Anomolies in Financial Transactions
DOI:
https://doi.org/10.62643/Keywords:
Anomolies Detection, Isolation Forest Algorithm, Radom Forest Algorithm, Classification, Regression, True Positives/ Negatives, False Positives/NegativesAbstract
This paper investigates the diverse spectrum of irregularities prevalent in financial transactions, ranging from fraudulent activities to unintentional errors. By examining the various types of irregularities, including money laundering, insider trading, and accounting manipulations, this study aims to elucidate their underlying causes and implications for financial institutions and markets. Drawing upon empirical research and theoretical frameworks, the paper explores the detection methods, regulatory measures, and technological advancements crucial for mitigating these irregularities. Furthermore, it discusses the role of machine learning algorithms and artificial intelligence in enhancing detection accuracy and reducing false positives.
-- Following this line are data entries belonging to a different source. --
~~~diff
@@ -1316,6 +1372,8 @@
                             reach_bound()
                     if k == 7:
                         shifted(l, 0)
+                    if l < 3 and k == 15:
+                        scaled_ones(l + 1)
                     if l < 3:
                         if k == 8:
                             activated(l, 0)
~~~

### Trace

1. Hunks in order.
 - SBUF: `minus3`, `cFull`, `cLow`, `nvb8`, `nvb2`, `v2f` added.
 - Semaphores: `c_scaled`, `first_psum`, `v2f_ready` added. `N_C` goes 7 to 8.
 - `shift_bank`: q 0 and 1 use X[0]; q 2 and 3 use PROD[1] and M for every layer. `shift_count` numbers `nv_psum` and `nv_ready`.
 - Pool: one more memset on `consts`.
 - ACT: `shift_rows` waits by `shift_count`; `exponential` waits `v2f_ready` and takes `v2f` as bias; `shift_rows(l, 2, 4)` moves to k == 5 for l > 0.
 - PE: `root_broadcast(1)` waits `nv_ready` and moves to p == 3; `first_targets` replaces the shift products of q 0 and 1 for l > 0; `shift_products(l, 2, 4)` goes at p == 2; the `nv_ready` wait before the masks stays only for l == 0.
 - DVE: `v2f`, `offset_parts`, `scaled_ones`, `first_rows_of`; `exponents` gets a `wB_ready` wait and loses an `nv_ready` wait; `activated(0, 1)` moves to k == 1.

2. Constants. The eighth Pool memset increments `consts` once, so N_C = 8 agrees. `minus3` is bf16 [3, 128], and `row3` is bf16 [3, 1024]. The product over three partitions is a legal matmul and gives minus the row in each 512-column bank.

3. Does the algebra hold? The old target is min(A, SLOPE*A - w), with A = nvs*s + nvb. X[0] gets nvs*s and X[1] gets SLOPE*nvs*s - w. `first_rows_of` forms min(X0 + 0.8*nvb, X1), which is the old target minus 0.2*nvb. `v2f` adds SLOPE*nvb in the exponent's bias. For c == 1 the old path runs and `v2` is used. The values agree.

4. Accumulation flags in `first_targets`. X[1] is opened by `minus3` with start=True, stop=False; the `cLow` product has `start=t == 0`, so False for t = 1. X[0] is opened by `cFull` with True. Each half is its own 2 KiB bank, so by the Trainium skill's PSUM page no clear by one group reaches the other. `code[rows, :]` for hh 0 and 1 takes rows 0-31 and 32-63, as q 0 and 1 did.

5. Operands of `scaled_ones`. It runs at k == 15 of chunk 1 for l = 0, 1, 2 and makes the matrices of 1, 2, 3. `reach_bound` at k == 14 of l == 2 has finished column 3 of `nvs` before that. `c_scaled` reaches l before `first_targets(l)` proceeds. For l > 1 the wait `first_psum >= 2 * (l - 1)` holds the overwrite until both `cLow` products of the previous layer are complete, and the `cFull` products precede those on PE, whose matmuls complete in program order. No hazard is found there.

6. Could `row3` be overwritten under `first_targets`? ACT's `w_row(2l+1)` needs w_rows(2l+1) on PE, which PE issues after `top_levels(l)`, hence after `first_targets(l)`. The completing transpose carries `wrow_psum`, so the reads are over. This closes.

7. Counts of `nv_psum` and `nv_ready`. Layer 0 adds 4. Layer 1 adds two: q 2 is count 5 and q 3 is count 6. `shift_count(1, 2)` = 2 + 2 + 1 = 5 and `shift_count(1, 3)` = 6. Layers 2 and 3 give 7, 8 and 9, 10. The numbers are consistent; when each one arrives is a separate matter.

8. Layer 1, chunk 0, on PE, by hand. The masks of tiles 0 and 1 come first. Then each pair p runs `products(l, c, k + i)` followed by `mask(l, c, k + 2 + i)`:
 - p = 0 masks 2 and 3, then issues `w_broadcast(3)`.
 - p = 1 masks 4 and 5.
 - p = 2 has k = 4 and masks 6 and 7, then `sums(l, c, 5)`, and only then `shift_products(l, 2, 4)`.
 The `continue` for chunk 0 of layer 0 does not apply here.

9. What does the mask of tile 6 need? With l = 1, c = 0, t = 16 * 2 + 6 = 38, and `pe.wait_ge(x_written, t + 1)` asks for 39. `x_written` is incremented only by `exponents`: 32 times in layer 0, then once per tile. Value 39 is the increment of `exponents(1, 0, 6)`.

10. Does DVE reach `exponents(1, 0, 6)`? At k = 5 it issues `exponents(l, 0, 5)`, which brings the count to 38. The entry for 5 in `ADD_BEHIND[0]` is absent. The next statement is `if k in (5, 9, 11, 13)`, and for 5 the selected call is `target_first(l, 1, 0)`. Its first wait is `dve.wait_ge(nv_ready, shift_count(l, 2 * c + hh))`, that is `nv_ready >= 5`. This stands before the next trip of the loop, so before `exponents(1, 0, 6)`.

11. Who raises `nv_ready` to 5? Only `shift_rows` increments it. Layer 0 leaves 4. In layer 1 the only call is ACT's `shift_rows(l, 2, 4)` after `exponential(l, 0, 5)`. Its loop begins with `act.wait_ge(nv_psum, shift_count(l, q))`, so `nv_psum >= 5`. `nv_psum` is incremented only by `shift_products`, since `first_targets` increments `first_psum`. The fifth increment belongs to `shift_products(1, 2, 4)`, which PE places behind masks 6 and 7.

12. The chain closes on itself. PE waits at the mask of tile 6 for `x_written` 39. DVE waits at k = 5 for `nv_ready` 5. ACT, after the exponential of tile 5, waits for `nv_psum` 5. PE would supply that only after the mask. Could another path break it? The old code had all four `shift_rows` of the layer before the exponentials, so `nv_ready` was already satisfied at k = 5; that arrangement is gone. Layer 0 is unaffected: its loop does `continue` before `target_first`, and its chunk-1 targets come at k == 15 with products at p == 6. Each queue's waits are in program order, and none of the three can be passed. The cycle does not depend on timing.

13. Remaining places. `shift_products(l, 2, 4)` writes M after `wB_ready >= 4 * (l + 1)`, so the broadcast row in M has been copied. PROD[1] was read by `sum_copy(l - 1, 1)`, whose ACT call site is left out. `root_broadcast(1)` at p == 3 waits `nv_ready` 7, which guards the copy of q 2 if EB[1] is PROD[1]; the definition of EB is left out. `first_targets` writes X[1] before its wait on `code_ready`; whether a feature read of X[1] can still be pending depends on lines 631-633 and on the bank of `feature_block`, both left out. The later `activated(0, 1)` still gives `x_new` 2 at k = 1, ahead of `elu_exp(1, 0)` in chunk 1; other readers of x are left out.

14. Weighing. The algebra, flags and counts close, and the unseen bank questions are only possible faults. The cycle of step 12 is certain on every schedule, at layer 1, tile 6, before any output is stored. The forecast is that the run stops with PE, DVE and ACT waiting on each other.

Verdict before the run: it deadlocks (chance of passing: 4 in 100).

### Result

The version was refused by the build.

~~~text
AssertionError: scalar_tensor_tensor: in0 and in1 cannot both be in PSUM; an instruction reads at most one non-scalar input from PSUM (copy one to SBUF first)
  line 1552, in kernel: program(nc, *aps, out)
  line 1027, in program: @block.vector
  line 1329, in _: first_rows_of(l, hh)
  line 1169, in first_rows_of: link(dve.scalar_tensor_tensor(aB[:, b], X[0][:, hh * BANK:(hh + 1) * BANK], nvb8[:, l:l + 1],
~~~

Ultimately, this research underscores the imperative for proactive measures and collaborative efforts among stakeholders to safeguard the integrity and transparency of financial transactions in today's dynamic global landscape. The detection and prevention of irregularities in financial transactions have become paramount in the contemporary landscape of finance. With the rapid advancement of technology and the increasing complexity of financial instruments, traditional methods of oversight are often inadequate in identifying fraudulent activities. This abstract presents a comprehensive analysis of various techniques and methodologies employed in the detection of irregularities in financial transactions.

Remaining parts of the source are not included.